Thursday, March 20, 2008

A Maundy set of Ramblings

Econs Test was a breeze, to my surprise, I was expecting in all honesty something a lot tougher given the amount of input the prof puts into his lectures. I guess the all nighter I pulled through was well worth it. Just a little aside, as I was handing up my paper, the prof walked past me and gave me a soft nudge with a cheeky little wink. Did not quite get the hint initially, but man, as I was packing up only did I realize that I was sitting next to a real hottie. I guess even she caught the Profs’ attention and is the just added motivation I needed to attend my 4pm econ lectures more regularly instead of attending the earlier one.

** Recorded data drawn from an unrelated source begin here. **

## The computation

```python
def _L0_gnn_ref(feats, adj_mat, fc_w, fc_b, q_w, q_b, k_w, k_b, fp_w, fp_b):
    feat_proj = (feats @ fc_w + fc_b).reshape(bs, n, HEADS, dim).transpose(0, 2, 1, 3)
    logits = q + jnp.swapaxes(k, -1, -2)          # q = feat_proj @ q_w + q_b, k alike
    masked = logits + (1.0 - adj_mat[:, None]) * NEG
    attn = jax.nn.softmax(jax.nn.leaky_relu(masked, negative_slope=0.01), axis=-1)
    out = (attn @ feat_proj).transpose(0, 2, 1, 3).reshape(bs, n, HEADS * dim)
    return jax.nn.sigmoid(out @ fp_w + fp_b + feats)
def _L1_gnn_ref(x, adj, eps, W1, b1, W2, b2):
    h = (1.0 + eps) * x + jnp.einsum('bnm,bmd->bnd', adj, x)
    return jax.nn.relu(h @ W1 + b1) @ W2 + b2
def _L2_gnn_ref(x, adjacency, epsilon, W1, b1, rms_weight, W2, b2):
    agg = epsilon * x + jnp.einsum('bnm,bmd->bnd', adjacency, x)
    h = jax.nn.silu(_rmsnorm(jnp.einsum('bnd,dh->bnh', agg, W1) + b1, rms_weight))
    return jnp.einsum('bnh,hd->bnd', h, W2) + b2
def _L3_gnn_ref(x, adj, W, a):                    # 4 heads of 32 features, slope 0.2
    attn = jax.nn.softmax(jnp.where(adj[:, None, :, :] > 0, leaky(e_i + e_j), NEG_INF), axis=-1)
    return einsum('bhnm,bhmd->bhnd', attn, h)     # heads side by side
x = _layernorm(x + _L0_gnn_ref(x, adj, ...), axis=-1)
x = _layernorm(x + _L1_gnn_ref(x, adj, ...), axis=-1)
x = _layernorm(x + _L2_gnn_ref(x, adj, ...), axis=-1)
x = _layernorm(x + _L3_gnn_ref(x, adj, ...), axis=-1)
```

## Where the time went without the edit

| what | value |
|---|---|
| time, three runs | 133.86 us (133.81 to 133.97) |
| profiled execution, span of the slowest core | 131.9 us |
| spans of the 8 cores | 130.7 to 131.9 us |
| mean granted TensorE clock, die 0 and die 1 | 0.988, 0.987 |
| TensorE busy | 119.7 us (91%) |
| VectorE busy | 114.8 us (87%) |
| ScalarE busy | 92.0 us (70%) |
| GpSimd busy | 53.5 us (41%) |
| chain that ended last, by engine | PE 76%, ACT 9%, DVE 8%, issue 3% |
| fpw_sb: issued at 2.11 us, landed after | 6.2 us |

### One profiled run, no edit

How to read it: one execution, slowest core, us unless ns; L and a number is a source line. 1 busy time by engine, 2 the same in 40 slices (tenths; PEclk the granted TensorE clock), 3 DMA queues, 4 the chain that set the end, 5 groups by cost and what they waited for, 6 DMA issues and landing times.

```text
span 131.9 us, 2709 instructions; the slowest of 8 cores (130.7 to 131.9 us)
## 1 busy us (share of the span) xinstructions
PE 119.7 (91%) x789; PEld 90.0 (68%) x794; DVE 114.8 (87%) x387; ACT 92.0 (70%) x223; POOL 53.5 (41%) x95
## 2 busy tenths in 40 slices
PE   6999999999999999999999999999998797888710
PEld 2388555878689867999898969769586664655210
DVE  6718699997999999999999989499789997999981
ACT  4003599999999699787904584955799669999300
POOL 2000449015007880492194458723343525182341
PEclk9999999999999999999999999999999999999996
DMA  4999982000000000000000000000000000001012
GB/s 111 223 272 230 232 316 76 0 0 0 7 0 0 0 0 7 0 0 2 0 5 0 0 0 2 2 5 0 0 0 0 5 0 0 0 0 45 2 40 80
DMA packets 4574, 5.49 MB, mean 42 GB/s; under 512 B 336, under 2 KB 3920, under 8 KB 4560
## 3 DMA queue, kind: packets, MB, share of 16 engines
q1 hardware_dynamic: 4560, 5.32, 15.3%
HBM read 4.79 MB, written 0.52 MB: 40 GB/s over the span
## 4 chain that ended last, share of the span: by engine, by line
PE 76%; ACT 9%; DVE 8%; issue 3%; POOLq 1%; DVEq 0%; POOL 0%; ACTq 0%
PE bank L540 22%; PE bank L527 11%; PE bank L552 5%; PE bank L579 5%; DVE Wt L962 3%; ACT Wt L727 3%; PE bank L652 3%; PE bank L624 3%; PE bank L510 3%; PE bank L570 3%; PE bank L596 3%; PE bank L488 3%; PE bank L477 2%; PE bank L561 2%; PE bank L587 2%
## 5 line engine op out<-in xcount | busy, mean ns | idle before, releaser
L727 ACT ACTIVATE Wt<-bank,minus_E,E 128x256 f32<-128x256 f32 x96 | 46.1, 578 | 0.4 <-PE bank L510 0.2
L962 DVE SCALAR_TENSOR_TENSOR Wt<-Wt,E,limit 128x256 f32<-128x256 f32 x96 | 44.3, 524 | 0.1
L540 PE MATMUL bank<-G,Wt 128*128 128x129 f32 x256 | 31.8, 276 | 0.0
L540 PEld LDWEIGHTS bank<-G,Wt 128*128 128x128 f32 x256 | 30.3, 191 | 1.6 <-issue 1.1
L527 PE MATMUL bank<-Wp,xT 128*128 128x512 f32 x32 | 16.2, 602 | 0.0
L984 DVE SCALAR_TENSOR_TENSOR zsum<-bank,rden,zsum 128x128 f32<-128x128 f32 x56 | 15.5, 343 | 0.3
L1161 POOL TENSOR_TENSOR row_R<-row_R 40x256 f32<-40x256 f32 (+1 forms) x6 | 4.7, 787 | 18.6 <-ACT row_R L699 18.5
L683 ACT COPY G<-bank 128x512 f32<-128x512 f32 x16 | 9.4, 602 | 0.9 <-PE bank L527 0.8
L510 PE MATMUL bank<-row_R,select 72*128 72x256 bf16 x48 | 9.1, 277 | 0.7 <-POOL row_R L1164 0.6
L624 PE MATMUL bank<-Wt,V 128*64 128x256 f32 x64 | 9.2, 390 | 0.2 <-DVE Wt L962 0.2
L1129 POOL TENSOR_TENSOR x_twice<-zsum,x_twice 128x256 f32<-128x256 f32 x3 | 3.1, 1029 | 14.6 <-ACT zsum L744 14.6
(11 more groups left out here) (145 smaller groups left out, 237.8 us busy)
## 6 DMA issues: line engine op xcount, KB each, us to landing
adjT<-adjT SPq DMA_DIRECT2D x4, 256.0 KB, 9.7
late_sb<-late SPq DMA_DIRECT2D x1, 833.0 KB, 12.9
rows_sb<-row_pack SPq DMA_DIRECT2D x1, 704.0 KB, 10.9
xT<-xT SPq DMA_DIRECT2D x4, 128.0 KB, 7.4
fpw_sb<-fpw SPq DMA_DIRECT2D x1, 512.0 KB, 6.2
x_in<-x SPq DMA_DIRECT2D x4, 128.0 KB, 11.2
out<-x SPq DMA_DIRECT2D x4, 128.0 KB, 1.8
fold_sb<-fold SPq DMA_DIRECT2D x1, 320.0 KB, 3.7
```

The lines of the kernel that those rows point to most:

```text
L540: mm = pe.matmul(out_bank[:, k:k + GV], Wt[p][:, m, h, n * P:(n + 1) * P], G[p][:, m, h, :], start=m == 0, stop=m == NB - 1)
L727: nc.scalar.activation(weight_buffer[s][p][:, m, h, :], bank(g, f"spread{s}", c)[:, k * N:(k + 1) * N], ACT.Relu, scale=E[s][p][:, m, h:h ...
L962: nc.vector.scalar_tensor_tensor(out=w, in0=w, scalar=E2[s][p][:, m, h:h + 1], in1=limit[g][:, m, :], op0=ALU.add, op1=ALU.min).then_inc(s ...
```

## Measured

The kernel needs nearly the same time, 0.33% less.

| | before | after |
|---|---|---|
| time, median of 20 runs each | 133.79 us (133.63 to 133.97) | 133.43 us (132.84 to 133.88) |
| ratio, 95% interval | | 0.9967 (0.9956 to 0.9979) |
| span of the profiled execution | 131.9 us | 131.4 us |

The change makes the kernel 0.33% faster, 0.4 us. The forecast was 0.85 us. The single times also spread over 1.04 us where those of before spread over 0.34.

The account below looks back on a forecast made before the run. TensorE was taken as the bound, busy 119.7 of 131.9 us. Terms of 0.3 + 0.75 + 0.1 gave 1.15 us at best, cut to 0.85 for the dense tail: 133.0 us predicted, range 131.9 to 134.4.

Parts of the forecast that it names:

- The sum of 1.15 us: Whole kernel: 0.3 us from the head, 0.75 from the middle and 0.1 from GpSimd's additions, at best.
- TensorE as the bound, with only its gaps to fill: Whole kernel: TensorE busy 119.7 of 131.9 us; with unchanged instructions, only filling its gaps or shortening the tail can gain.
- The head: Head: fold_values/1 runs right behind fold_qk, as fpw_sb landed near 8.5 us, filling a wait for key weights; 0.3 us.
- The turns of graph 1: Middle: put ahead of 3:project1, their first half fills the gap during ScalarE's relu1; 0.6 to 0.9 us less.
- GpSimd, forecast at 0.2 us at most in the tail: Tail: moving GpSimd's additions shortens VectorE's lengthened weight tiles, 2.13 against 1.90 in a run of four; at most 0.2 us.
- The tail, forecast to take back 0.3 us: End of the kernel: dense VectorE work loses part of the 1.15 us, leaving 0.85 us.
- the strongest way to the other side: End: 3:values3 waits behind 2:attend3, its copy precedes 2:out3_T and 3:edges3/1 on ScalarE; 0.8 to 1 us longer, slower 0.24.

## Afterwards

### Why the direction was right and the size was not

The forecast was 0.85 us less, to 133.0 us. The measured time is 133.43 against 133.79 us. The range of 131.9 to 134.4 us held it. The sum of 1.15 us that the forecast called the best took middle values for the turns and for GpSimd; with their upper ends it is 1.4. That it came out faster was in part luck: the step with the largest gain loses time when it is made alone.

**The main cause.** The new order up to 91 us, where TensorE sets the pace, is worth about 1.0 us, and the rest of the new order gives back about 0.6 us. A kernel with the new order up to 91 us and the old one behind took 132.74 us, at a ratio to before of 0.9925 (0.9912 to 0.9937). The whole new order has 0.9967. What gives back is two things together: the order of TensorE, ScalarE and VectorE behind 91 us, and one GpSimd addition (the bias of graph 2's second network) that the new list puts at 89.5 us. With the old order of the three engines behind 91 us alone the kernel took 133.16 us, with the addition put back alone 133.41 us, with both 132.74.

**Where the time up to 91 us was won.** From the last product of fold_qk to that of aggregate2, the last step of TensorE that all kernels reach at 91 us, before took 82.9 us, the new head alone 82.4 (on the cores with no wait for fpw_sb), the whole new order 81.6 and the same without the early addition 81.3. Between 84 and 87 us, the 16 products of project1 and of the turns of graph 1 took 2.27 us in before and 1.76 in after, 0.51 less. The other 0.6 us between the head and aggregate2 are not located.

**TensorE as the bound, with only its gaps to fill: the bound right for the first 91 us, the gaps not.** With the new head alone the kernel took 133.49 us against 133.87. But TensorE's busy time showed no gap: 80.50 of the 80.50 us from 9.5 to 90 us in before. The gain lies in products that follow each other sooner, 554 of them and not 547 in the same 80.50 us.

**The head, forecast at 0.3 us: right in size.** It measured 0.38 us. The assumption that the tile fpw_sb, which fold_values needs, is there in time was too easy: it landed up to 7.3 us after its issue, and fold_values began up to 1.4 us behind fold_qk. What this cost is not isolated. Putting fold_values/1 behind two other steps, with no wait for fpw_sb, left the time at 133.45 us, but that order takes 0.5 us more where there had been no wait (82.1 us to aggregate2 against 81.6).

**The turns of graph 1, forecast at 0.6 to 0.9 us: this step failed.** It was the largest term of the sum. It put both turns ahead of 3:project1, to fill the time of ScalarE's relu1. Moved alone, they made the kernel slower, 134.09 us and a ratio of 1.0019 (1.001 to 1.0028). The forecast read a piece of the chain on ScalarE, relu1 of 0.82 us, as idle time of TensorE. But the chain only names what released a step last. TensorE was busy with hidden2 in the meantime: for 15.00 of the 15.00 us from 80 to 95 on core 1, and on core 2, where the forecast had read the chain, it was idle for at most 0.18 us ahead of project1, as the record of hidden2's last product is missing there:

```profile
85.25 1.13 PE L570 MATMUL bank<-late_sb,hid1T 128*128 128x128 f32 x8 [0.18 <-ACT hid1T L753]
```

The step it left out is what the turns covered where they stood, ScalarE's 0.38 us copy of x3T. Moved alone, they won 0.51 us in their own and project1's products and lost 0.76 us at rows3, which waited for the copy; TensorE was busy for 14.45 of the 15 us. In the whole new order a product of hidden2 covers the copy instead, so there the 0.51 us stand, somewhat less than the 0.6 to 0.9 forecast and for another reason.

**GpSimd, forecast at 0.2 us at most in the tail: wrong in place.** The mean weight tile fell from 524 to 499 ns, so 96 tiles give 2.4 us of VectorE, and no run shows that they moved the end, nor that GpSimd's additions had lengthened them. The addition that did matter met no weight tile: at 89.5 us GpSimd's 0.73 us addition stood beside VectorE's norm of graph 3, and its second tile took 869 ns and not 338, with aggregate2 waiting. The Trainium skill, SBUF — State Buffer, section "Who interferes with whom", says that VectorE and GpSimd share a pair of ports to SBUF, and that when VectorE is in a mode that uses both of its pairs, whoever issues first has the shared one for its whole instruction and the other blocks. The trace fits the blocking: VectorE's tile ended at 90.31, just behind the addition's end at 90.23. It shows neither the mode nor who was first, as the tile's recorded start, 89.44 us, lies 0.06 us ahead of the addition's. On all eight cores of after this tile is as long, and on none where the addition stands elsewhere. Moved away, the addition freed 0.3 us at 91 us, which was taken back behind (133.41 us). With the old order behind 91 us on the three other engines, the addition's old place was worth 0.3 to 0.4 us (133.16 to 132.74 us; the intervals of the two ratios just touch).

Anyway, with the long Easter break coming, it seems like everyone has a plan or another to get some well deserved fun out of the few days of rests before the finals. For myself, I didn’t have any plans and I only realized it fully when a friend of mine asked me on a trip to Seattle, something which I really wanted to do, especially given the company. However, its just the way things are, there’s got to be keeners like me in this world to make it go around, otherwise how would all the fun loving people get their fun in the first place.

Talking about keeners and slackers and what not, I remembered a point in time where we used to establish individuals to be such and such a person because he or she is just a loser, period. We do not even give much thought as to why the individual presents him or herself as such. Instead, labeling one does give the individual who coins the label a certain sense of superiority over the other – a top down comparison. So as it is easier not to think, and it makes one feel good about oneself when one resorts to labeling and stereotypes, people just go ahead about it without much thought and without realizing the farcicality and hubris involved in such actions.

If we think about it real hard. It’s just not keeners and losers we’re talking about. It is terms like terrorist, defeatist, patriots, democrats, republican, liberal, conservative. We have become enslaved to the dictatorship of terms and stereotypes, usually those tag lines are not even our own to begin with, but scraps we picked up from popular culture.

A close friend of mine once quoted Shakespeare in his famous soliloquy, “The world is a stage, we are all actors.” I nodded in agreement, for I know by my life, I’ve been living by a plot, a plot that from which we enact from every single day of our lives, a plot that has long been written. It is written in our genes, it affixes our temperaments, it translates into our idiosyncrasies, and most of all it crafts the environment in which we live, which partially constructs the individuals we are. As such, aren’t we products of these interweaving plots? Stage Actors, who in a final brush with deception, are lead to belief that we are free to exercise our autonomy over ourselves and even others. So then who are we? When we are to commit an action, no doubt it is of our doing. But it’s motives, it’s dimensions, it’s every livid detail was and is made up of elements and intermediaries beyond our human determination, rather engineered by complex neural and cognitive networks imbued in us beyond the scope of our autonomy?

Upon this realization, we do we do with ourselves? Wouldn’t it be contrary to say people can change, because people are such and would not and are not capable of altering themselves. No, people can alter their belief systems, but they do so only because they possess the characteristics which enable them to do so. These characters they possess outside of their decision pattern, but it is something in them which enables them to do so. Similarly, when an individual curses and scorns at another for a transgression, another individual on the other hand reacts in nonchalance. We will then say that the latter possesses a good temperament, whereas the former well, it has to learn to be more understanding and tolerant. We tacitly recognize both possess differences in nature, but we pause from going any further, as that will compel us to recognize the failure of our control of our own self-determination. However, if we do venture and take that step into the unknown, we cease to talk of our natures as free, but natures which are determined.